A terceira característica do signo reside na sua mutabilidade e imutabilidade. Paradoxalmente, o signo linguístico é simultaneamente mutável e imutável. Parece ser uma contradição, mas a contradição desaparece atendendo às diferentes perspectivas em que o signo é mutável e imutável. O signo é imutável pela simples razão de que "relativamente à comunidade linguística que o emprega, o signo não é livre mas imposto. A massa social não é consultada, e o significante escolhido pela língua não poderia ser substituído por qualquer outro. (...) Não só um indivíduo seria incapaz, se o quisesse, de modificar no quer que fosse a escolha que foi feita, mas a própria comunidade não pode exercer a sua soberania sobre uma só palavra: ela está ligada à língua tal como é."13

A língua aparece pois como um corpo imutável, independente não só do sujeito como da própria comunidade linguística. "Em qualquer época, e por muito que recuemos, a língua aparece como uma herança duma geração precedente. O acto pelo qual, num dado momento, os nomes foram distribuídos pelas coisas, e que estabeleceu o contrato entre os conceitos e as imagens acústicas - esse acto, podemos imaginá-lo, mas nunca foi verificado. A ideia de que tudo se tivesse passado dessa forma é-nos sugerida pela nossa consciência muito viva da arbitrariedade do signo."14 A língua aparece pois como um bem adquirido e acabado que aceitamos em bloco e não como algo informe. Saussure apresenta quatro razões para a imutabilidade dos signos linguísticos. Antes de mais o carácter arbitrário do signo. É que "para que uma coisa seja posta em questão é preciso que assente numa norma racional. Podemos, por exemplo, discutir se o casamento monogâmico é mais racional do que o poligâmico e apresentar argumentos a favor de um ou do outro. Podíamos também atacar um sistema de símbolos, porque o símbolo tem uma relação racional com a realidade significada; mas na língua, sistema de signos arbitrários, não temos esta base e sem ela não há fundamento sólido para discussão; não há nenhum motivo que leve a preferir irmã a soeur, ox a boi, etc."15 Segundo, a enorme quantidade de signos necessários para constituir qualquer língua torna o sistema tão pesado que é quase impossível substitui-lo por outro. Terceiro, a complexidade do sistema. A língua é um sistema tão complexo que mesmo a maior parte dos falantes desconhecem o mecanismo que lhe está subjacente. Por fim, há a resistência da inércia colectiva a todas as inovações linguísticas. Saussure considera mesmo que, de entre todas as instituições sociais, a língua é a mais resistente à mudança na medida em que é a mais utilizada pelo maior número de indivíduos de uma comunidade. "A língua é, de todas as instituições sociais, a que oferece menor margem às iniciativas. Ela incorpora a vida da comunidade, e esta, naturalmente inerte, aparece antes de mais como um factor de conservação."16

Numa outra perspectiva, porém, o signo linguístico aparece como mutável. Como instituição social também a língua está sujeita à acção do tempo. "O tempo que assegura a continuidade da língua, tem um outro efeito, à primeira vista contraditório em relação ao primeiro: o de alterar mais ou menos rapidamente os signos linguísticos, e, num certo sentido, podemos falar ao mesmo tempo de imutabilidade e da mutabilidade do signo."17 A mutação provocada pelo tempo sobre a língua consiste fundamentalmente num desvio na relação entre significante e significado.
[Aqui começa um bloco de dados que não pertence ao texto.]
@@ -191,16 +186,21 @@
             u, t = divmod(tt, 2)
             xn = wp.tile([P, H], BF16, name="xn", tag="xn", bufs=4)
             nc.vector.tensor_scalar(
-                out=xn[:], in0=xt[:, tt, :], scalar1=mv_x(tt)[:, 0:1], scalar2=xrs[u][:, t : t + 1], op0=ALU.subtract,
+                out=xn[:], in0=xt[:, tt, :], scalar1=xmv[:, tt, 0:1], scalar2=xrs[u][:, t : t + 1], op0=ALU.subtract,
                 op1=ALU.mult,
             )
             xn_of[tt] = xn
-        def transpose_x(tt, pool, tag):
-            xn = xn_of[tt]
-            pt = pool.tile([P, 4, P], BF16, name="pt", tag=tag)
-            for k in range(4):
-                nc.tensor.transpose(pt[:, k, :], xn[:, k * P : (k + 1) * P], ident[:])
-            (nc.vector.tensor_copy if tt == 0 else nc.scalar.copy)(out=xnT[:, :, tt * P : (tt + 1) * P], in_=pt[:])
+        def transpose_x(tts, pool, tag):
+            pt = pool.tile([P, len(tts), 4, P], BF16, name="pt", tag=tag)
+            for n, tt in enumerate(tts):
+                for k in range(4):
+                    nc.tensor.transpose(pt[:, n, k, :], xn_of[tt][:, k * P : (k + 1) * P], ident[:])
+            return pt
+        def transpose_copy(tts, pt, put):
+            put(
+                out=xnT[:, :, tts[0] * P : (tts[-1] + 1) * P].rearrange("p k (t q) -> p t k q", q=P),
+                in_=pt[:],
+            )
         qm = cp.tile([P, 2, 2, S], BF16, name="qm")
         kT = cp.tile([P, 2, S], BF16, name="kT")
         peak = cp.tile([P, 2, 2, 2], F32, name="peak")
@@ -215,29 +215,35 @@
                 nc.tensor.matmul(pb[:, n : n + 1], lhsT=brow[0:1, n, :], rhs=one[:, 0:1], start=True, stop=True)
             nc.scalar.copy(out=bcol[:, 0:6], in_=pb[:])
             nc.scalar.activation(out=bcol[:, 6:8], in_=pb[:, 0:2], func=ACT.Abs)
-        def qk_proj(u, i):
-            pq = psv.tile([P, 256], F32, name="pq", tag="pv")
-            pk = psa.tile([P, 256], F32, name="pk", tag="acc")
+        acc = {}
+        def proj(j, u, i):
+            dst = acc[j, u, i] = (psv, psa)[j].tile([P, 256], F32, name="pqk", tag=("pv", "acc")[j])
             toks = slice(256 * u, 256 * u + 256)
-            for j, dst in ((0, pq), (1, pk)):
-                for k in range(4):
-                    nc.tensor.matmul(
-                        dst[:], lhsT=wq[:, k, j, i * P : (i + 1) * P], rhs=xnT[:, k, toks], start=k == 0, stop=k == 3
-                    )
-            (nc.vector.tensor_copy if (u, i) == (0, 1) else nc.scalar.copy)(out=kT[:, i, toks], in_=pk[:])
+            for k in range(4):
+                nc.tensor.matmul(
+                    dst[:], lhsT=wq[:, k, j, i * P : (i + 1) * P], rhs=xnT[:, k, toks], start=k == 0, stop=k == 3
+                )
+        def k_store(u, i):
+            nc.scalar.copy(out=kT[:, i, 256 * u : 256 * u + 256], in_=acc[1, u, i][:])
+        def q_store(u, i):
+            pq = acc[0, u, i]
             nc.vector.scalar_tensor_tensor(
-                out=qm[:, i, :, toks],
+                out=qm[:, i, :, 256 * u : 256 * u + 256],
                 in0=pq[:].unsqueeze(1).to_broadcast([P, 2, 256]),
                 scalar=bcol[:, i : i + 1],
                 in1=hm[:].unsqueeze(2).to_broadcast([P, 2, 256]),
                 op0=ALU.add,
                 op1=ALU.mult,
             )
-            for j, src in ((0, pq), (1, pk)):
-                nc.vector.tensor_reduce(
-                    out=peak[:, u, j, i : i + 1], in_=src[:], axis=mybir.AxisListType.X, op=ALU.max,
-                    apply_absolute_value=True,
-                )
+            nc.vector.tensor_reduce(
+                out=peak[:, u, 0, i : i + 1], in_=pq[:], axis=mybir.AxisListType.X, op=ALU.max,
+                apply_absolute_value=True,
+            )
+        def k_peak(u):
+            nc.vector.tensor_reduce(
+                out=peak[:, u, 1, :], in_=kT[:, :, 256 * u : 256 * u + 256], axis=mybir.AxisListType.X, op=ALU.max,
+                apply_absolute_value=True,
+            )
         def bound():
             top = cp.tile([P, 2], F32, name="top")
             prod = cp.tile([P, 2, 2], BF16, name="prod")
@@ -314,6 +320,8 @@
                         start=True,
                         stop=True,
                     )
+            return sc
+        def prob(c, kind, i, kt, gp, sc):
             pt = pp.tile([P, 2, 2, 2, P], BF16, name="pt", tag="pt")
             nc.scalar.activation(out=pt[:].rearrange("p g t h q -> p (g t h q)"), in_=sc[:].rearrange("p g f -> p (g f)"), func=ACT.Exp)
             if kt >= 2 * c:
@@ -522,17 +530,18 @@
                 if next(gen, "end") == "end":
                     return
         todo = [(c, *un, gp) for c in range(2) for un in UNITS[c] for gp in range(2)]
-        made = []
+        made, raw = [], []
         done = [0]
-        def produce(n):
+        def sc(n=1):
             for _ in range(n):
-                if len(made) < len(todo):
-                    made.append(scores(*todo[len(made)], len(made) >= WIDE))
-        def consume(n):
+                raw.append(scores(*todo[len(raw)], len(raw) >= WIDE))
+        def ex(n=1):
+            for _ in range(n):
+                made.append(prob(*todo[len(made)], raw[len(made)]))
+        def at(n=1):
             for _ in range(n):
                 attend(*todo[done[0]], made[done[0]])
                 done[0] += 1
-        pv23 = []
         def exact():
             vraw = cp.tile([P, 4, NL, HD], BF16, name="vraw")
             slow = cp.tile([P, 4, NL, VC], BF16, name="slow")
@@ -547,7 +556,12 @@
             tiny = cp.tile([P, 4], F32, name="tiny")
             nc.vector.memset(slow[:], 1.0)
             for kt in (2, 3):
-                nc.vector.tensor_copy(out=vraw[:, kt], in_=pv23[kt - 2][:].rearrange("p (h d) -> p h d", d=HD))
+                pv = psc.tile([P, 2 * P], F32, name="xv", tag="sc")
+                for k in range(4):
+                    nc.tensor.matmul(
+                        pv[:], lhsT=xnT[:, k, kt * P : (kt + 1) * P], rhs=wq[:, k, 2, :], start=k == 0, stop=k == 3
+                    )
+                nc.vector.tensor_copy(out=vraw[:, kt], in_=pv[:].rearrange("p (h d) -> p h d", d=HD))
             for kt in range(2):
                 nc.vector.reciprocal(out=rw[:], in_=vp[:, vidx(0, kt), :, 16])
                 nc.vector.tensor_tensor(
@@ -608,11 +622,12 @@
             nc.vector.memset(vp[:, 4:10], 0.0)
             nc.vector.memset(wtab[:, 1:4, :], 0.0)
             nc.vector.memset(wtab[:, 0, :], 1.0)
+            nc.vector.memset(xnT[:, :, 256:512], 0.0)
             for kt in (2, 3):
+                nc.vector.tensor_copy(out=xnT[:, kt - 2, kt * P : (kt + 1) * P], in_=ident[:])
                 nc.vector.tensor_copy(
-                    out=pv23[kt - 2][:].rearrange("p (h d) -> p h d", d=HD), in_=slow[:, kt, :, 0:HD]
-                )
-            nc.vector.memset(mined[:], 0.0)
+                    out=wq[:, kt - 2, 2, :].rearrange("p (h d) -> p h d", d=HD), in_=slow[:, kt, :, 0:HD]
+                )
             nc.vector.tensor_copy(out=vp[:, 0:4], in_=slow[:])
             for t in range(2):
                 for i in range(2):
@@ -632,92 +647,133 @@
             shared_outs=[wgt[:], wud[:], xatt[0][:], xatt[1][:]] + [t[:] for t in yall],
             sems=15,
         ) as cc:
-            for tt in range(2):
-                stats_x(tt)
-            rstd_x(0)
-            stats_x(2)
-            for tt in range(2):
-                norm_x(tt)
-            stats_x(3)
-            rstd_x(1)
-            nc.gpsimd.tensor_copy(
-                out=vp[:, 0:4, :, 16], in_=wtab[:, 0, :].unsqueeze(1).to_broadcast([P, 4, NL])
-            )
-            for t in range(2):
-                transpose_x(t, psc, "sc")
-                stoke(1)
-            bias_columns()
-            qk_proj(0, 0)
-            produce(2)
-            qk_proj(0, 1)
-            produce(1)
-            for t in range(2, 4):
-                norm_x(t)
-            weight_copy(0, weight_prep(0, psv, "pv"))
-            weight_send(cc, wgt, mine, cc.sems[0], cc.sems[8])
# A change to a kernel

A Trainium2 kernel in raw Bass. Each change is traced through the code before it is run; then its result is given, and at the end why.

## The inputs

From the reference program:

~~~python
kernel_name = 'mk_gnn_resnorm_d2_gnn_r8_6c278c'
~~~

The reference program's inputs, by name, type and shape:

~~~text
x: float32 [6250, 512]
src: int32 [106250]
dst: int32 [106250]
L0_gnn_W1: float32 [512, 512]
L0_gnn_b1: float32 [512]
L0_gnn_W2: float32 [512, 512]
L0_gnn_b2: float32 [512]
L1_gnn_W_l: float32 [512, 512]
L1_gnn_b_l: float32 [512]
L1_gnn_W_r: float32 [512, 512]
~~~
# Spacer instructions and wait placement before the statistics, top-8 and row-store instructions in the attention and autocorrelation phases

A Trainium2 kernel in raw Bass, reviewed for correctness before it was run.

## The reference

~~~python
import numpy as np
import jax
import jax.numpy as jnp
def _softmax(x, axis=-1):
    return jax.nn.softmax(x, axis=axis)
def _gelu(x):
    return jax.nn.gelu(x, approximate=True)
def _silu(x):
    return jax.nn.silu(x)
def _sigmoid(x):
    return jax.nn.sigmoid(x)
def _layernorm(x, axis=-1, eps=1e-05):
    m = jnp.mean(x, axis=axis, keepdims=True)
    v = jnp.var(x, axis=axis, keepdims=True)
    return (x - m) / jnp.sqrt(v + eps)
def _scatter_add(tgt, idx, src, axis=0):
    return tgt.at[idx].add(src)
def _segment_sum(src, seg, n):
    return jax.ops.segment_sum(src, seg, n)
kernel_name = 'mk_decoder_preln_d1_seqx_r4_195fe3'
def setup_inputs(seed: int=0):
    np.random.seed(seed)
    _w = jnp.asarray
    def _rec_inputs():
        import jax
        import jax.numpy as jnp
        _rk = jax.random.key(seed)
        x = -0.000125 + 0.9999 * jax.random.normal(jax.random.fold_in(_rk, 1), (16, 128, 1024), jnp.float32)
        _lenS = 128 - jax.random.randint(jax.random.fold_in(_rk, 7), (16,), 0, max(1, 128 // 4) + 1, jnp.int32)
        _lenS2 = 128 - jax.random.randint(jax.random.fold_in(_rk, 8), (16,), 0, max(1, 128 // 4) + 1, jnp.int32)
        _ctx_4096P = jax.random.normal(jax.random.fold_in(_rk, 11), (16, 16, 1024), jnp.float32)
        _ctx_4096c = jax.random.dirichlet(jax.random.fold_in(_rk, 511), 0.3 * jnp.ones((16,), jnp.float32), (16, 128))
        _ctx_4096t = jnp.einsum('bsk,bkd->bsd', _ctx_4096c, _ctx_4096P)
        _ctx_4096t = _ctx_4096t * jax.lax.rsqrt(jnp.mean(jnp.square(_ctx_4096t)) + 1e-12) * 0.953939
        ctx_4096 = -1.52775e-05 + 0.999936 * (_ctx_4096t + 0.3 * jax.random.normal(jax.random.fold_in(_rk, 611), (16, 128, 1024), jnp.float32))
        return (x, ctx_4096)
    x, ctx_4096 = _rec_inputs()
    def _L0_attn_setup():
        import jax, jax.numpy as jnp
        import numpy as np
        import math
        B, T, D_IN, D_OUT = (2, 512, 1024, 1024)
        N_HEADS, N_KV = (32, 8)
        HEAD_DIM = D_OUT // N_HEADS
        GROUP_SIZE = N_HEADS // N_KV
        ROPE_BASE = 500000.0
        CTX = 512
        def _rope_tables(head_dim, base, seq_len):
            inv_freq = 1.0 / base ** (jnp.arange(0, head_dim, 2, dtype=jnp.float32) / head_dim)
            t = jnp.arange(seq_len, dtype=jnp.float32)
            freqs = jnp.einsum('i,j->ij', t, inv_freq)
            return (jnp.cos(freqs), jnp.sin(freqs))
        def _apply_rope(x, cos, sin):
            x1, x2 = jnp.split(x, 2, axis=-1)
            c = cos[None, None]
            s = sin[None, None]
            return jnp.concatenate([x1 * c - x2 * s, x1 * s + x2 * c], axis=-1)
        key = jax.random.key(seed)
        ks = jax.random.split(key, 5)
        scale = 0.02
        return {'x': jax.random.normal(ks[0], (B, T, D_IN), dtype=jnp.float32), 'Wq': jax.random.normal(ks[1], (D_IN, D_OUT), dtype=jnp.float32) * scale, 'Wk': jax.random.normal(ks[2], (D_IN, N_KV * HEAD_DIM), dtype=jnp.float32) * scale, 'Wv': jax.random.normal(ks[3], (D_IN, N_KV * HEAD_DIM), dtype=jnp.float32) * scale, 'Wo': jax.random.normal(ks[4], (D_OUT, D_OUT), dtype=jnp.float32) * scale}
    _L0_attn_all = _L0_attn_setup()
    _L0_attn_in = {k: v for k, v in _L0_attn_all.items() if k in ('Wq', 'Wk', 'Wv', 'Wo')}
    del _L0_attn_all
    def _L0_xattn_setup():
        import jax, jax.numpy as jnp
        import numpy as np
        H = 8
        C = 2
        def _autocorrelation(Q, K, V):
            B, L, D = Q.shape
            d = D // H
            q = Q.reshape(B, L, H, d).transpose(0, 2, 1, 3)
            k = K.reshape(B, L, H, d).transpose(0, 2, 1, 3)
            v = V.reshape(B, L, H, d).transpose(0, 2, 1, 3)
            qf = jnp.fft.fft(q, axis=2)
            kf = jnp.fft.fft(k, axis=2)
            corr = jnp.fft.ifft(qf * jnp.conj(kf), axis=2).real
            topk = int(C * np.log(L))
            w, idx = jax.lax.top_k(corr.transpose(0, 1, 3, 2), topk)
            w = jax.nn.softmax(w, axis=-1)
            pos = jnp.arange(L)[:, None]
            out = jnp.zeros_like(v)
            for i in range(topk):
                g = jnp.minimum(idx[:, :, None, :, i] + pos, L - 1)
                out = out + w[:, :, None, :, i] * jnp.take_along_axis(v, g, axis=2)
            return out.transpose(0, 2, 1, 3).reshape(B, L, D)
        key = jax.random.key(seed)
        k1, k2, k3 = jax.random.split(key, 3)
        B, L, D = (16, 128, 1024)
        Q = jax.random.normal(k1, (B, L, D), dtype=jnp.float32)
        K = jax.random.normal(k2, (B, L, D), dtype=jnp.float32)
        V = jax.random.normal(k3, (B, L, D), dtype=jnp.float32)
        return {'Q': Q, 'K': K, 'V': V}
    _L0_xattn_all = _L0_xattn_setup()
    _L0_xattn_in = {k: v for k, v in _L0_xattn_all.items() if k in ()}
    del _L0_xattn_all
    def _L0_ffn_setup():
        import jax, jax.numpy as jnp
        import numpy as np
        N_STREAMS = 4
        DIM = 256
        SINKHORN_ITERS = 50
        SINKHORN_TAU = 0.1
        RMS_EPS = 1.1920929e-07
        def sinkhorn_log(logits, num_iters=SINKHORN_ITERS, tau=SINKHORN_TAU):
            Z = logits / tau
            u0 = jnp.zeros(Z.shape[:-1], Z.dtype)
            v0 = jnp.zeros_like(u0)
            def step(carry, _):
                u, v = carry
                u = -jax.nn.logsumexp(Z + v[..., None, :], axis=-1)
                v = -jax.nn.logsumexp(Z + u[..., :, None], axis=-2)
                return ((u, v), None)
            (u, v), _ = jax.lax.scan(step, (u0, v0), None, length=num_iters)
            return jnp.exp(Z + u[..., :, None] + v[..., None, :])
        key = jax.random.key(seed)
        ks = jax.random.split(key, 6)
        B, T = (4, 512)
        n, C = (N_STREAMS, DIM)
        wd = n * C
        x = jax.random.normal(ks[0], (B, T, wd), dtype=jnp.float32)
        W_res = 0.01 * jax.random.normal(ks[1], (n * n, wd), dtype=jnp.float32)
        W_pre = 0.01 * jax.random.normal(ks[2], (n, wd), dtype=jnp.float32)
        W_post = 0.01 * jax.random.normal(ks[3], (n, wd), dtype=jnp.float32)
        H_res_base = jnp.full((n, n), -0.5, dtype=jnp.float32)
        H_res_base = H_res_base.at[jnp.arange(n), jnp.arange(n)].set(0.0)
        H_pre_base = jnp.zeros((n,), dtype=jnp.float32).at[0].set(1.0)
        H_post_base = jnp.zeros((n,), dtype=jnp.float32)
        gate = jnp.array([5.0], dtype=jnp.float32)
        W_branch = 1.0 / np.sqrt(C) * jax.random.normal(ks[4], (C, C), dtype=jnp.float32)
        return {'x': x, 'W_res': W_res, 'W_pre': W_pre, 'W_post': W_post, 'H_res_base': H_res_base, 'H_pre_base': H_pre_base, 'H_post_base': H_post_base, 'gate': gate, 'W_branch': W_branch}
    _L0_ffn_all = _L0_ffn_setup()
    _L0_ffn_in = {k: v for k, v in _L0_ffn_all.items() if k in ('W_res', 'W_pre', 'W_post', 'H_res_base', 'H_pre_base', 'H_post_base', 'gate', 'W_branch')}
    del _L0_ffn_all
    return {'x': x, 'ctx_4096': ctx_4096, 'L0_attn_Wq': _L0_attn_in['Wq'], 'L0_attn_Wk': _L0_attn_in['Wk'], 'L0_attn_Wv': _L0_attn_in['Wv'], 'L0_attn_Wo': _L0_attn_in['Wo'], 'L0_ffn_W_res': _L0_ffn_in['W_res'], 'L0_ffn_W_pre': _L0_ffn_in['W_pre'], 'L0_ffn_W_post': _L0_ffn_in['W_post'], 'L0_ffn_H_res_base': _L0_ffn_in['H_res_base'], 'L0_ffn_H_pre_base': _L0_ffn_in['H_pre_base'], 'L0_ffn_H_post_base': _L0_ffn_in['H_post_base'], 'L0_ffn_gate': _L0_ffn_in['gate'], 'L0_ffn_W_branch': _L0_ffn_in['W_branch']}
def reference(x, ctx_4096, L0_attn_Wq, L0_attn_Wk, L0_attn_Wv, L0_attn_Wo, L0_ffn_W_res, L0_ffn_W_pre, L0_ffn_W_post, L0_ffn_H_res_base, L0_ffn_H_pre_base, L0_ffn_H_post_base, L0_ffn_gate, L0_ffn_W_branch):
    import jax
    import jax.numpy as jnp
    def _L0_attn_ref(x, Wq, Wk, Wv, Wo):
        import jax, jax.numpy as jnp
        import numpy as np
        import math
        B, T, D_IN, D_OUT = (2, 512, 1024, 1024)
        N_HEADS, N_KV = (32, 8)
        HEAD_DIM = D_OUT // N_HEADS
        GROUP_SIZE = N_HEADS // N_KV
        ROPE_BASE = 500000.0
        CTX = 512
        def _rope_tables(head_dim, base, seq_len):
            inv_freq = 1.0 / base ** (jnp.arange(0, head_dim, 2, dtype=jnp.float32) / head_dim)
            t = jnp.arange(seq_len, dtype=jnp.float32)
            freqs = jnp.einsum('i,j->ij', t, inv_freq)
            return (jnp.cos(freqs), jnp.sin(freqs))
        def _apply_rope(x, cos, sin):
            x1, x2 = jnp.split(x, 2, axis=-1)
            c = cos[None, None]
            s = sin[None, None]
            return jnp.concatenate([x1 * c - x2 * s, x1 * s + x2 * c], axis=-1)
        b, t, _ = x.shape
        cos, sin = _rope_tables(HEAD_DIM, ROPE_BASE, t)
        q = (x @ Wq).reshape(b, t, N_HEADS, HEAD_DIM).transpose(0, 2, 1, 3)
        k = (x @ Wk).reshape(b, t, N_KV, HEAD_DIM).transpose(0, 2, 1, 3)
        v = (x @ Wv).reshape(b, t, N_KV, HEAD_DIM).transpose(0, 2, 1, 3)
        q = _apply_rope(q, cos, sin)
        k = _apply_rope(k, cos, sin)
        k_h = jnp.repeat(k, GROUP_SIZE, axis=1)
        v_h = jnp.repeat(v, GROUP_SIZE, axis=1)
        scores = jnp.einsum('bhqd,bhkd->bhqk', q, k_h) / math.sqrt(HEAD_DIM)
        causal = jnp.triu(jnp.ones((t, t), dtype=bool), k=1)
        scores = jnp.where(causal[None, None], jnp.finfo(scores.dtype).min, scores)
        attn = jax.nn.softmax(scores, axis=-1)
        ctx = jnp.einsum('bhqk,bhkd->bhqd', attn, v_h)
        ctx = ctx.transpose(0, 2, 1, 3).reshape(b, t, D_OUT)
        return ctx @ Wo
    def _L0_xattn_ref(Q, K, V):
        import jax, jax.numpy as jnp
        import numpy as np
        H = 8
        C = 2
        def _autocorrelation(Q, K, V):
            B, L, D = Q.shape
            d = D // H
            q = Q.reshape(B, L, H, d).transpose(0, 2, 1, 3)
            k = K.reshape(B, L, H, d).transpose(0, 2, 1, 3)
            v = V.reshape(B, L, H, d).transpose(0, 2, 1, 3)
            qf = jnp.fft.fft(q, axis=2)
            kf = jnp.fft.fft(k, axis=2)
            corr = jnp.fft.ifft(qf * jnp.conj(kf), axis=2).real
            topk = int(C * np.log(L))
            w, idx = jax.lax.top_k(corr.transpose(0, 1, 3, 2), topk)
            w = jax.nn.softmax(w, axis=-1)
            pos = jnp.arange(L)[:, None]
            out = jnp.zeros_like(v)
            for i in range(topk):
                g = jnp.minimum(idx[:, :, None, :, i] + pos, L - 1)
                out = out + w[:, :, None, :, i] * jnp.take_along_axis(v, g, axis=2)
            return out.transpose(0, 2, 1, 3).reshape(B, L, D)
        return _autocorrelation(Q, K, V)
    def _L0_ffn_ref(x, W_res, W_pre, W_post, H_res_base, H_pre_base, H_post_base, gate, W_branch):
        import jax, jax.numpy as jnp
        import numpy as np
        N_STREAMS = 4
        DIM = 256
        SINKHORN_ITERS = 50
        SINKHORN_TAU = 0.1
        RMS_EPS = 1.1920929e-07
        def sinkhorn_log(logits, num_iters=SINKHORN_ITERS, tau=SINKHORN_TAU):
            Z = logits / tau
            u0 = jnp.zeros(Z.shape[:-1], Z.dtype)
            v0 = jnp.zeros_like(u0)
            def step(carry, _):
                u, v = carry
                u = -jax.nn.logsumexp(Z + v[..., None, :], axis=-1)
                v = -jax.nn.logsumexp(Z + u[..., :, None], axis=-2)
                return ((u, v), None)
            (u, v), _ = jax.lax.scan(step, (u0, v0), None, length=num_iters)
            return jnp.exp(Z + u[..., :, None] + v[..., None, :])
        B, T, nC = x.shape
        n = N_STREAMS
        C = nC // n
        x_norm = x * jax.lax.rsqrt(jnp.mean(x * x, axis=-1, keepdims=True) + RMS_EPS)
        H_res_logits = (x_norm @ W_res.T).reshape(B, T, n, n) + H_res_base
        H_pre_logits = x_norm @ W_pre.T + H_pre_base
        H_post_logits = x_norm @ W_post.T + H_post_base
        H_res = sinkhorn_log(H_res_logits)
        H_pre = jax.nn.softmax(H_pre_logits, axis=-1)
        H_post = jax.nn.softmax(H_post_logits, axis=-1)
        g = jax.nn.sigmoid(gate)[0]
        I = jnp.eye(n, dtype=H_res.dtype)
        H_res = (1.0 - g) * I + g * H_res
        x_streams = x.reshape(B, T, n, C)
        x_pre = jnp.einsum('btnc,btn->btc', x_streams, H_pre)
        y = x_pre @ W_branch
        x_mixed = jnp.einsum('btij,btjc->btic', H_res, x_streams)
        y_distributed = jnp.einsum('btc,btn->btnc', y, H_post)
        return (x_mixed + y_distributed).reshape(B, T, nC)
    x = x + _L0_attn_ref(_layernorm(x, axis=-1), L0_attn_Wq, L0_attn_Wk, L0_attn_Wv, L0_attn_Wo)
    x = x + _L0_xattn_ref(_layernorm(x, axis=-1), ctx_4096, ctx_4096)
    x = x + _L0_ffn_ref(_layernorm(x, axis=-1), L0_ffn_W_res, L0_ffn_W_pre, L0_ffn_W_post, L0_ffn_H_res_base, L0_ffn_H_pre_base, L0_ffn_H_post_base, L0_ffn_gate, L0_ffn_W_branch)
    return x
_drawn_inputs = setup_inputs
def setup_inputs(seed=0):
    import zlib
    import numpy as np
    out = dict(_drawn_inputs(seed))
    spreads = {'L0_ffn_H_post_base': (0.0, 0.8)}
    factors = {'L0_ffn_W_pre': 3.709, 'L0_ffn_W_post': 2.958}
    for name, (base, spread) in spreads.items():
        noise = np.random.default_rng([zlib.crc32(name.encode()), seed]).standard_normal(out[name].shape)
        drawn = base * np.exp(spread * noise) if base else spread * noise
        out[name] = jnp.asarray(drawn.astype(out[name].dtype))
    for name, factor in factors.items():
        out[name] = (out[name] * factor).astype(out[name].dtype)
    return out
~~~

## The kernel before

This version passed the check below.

A concepção triádica do signo é bem ilustrada no célebre triângulo de Ogden e Richards, em que na base do triângulo se encontram o símbolo, no lado esquerdo, e o referente, no lado direito, e no topo o pensamento ou referência. Como na base do triângulo não há uma relação directa entre símbolo e referente, a relação entre estes dois é indirecta, mediada pelo pensamento ou referência que se encontra no topo.

A terminologia de Ogden e Richards tem sido substituída por outras terminologias, de que são exemplo as de Peirce, representamen ou signo em vez de símbolo, interpretante em vez de pensamento, objecto em vez de referente, ou a de Morris, respectivamente veículo sígnico, interpretante e designatum. Contudo a estrutura triádica do signo mantém-se a mesma. Utilizando a distinção de intensão e extensão de uma expressão, dir-se-á que o interpretante constitui a intensão de um signo e que a sua extensão reside na classe de objectos que o signo pode referir mediante o interpretante.

À luz do triângulo semiótico pode representar-se a teoria dos signos de Saussure como contemplando apenas o lado esquerdo do triângulo. Significante corresponderia a símbolo e significado a pensamento ou referência. Ora tal como Saussure também Peirce considera que a relação entre signo e interpretante é convencional (ao contrário de Ogden e Richards, que consideravam haver relações causais nos dois lados do triângulo). A diferença reside efectivamente na dimensão extensional do signo que a semiótica de Saussure não contempla.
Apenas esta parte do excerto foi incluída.